The New York Rangers have lost the cohesion that carried them to playoff victories over Los Angeles and St. Louis. The reason is obvious: the New York Islanders.
"They've frustrated us so much they've got us playing as individuals," Ranger captain Barry Beck said after the Islanders won Saturday night, 5-1, to gain a 3-0 lead in the best-of-seven Stanley Cup semifinal. "We're not playing as a team and we're making it tough on ourselves. We're trying but we're not accomplishing much.
"They're making us play that way. They're playing damn good hockey. We have to come back Tuesday and control the puck, get the feel of playing as a team. But they don't give you much. They're finishing their checks and they aren't making many mistakes."
If Beck seemed less than optimistic, it was with good reason. He is the heart of the Ranger team and he is hurting. In the third period Saturday, Beck tried to check Islander Wayne Merrick and lost his balance. He spun into the boards, lay on the ice for a few seconds and rose slowly.
Although he did not miss a shift, Beck had an Ace bandage wrapped around his midsection afterward and was in some pain.
"I just snapped my neck," Beck said. "Then when I got up my neck was all right, but I pulled something in my back. I'll be all right Tuesday."
Ranger Coach Craig Patrick refused to concede defeat, saying, "They've won three in a row and there's no reason why we can't win four in a row."
A Ranger fan sitting behind the press box, who had joined the Madison Square Garden majority in screaming obscenities at Islander captain Denis Potvin during the first two periods, probably had things in better perspective. "Well, four more periods and it's over," he said between periods with the Islanders leading, 4-0.
The Islanders declined to accept victory early and Potvin said, "the series isn't over. We should know that better than anyone. We're the team that came back from 3-0 (in games) twice. But if we get a performance Tuesday like we got tonight from 20 guys we'll win."
In 1975, the Islanders trailed Pittsburgh, 3-0, in the quarterfinals and won four straight. Then, in the semifinals, they were down, 3-0, to Philadelphia and won three in a row before falling in Game 7.
Ranger fans knew their heroes would need a lot of luck to topple the powerful Islanders, but they hoped at least to win a game or two in the Garden, where they had beaten the Islanders five straight times and had lost only once in their last 17 games.
Saturday the Rangers started out fast, outshooting the Islanders by 6-1 in the first seven minutes and killing off a penalty in the process. But, as so often has happened to the Washington Capitals, a Ranger power play took away the momentum.
With Clark Gillies off the holding, the Rangers' extra-man maneuvers were so inept and disorganized that they obviously deflated both Rangers and fans.
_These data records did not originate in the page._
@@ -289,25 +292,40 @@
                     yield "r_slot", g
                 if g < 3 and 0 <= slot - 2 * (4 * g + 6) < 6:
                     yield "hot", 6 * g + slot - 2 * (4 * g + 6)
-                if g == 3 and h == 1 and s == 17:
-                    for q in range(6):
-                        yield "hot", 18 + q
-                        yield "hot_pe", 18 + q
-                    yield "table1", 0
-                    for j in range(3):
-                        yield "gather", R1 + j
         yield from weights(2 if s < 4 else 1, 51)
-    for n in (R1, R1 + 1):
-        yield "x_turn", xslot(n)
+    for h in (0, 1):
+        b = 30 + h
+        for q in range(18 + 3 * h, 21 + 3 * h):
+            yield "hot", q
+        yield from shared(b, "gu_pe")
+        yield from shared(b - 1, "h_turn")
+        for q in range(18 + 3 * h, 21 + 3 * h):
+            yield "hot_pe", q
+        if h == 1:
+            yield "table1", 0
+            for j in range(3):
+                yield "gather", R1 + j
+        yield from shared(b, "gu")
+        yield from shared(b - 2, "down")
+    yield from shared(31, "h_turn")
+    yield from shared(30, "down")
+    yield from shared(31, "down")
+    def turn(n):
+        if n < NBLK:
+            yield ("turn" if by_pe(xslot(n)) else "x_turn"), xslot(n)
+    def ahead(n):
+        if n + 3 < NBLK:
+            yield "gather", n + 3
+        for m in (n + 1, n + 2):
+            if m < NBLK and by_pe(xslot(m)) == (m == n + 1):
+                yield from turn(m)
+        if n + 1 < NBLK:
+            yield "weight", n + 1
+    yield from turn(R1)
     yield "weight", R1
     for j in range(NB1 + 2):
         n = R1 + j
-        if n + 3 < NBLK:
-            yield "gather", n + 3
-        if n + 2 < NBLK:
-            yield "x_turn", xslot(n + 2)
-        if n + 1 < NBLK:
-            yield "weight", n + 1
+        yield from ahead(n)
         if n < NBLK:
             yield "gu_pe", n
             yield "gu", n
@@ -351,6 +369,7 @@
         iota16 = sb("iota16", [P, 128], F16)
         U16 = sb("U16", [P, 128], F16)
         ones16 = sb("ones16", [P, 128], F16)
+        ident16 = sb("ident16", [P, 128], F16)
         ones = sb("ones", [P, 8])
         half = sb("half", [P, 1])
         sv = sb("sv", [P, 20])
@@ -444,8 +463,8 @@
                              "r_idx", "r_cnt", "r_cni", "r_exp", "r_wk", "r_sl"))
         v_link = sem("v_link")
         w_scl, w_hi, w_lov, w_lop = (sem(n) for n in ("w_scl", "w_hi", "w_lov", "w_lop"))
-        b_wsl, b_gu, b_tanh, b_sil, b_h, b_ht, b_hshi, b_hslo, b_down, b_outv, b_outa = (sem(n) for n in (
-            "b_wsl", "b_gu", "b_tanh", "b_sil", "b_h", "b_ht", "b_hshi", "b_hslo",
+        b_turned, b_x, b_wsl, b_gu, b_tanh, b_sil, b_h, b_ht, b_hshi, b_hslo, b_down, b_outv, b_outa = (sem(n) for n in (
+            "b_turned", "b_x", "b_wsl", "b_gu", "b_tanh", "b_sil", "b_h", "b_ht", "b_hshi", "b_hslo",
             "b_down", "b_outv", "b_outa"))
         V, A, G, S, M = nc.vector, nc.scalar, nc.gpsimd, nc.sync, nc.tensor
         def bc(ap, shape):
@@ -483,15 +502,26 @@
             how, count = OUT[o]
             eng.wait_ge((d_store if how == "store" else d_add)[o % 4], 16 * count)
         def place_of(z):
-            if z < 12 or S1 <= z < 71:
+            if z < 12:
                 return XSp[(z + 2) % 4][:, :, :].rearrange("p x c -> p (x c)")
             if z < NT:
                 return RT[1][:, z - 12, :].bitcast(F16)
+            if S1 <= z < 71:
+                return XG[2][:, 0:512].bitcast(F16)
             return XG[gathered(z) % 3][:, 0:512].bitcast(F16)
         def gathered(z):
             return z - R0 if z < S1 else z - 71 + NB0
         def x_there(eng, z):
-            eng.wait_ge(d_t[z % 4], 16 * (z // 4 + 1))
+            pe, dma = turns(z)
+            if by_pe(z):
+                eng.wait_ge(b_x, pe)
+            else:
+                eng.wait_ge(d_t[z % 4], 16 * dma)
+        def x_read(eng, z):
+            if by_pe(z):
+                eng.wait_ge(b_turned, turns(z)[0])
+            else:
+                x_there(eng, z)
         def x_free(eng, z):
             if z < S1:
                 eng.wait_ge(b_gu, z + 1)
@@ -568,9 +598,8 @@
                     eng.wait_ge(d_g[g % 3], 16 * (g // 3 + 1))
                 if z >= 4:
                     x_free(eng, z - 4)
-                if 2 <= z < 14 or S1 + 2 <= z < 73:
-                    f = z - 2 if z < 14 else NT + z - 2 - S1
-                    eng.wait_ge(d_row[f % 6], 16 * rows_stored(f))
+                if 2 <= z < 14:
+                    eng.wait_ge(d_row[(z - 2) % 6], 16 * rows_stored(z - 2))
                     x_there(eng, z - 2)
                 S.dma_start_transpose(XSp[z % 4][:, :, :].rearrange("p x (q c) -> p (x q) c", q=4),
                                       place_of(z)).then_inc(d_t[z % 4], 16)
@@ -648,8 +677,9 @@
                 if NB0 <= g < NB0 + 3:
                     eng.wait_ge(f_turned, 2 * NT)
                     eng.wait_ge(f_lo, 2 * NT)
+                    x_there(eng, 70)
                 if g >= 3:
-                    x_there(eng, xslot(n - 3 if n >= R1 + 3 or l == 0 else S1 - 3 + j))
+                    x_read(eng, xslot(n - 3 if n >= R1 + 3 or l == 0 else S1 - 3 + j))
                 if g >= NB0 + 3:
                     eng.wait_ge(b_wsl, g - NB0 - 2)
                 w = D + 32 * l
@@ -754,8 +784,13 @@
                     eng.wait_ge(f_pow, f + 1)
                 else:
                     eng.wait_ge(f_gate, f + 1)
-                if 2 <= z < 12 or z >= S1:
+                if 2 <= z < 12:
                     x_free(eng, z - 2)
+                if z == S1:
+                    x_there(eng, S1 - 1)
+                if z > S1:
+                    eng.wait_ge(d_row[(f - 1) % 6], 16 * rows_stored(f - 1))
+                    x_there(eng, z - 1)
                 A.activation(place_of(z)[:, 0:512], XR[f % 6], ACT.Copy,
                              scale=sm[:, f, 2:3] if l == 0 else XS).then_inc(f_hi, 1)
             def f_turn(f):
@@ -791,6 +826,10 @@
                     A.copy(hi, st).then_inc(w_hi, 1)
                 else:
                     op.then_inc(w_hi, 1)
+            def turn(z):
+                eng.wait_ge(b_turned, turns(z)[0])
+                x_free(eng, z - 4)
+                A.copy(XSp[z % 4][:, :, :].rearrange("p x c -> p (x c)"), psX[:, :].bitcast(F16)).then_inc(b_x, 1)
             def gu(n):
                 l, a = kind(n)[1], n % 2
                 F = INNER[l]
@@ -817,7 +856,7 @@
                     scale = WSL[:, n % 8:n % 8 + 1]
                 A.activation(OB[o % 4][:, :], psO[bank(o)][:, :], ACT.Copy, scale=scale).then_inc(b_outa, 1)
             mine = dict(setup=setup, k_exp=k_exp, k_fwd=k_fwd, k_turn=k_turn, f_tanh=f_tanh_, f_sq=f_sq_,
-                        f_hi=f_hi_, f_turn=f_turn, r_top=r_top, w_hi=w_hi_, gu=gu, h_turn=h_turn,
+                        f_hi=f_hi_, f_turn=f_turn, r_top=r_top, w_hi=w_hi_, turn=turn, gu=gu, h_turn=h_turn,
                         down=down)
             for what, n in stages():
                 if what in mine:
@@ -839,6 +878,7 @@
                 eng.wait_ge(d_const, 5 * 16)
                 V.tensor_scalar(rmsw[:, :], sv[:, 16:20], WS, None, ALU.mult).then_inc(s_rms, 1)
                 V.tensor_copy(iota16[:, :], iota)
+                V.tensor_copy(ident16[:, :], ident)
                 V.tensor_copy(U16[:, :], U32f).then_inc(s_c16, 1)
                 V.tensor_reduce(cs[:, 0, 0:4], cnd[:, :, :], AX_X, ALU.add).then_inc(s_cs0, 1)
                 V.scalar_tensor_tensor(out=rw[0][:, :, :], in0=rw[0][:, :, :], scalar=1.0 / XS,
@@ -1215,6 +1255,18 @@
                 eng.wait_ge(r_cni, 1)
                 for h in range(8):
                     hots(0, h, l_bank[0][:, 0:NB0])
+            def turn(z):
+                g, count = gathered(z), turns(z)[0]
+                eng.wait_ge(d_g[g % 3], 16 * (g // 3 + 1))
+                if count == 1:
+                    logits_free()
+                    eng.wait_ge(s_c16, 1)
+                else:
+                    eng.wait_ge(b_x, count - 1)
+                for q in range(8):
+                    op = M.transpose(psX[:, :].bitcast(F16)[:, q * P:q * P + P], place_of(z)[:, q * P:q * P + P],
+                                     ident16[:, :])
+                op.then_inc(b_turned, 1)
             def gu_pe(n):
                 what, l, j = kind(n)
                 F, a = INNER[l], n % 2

Then Islander Bryan Trottier flattened Beck with a stunning check and the Islanders were in control.
Power-play goals by Mike Bossy and Bob Bourne gave the Islanders a 2-0 lead and the circumstances of Bossy's score were enough to unsettle Ranger optimists.
Bossy, cutting across the slot from the rightwing corner, tried to pass to Trottier near the left post. Ranger defenseman Carol Vadnais blocked the pass, but the puck caromed off his skate and slid inside the right post as goalie Steve Baker, moving to counter Trottier, could not get back.
Goals by Ken Morrow and Bob Nystrom made it 4-0, Nystrom hitting five seconds before the second period ended as Ranger Chris Kotsopoulos tried to pass around behind his net and the puck hit a protruding board, caroming out to Wayne Merrick, who fed Nystrom.
The Islanders' power play, No. 1 in the NHL during the regular season, is 24 for 61 in the playoffs, five for 17 in this series. The Rangers, 20th in that department during the year, are nine for 54. In this series, the Rangers are two for 15 and have yielded two short-handed goals.
The Rangers are at their best when they are hitting and some of their hitters are awkward, taking frequent penalties that have reached a club-record 392 minutes during these playoffs. With the Islanders' power play so potent, the Rangers have been forced to be more cautious and the results, so far at least, have been disastrous.